• Description of the task
Look through the data and write out every line with the word "before" in it.

[[ Recorded information open ]]

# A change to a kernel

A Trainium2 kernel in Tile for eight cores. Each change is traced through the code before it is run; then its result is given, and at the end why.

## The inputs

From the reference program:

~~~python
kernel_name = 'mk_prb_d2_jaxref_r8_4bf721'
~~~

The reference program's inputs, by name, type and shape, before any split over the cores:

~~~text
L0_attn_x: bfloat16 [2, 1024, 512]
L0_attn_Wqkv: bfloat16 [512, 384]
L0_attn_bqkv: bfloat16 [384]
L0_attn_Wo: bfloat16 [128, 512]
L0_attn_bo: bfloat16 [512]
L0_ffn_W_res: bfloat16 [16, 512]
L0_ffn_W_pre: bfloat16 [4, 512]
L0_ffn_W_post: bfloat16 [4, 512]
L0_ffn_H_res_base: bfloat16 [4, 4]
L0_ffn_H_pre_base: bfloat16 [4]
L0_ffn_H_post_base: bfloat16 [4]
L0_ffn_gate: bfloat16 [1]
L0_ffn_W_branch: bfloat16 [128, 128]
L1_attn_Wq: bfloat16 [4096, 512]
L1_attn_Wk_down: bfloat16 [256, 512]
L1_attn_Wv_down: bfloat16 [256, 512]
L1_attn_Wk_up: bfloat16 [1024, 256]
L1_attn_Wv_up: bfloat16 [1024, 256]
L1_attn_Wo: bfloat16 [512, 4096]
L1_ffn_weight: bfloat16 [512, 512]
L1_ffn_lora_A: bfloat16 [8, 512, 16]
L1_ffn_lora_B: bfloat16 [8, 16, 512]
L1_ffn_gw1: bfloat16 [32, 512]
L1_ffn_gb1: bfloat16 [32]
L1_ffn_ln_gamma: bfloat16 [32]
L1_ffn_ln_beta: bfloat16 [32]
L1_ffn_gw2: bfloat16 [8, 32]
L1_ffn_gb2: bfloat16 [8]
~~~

[[ Recorded information closed ]]

• Completed task
A Trainium2 kernel in Tile for eight cores. Each change is traced through the code before it is run; then its result is given, and at the end why.
The reference program's inputs, by name, type and shape, before any split over the cores:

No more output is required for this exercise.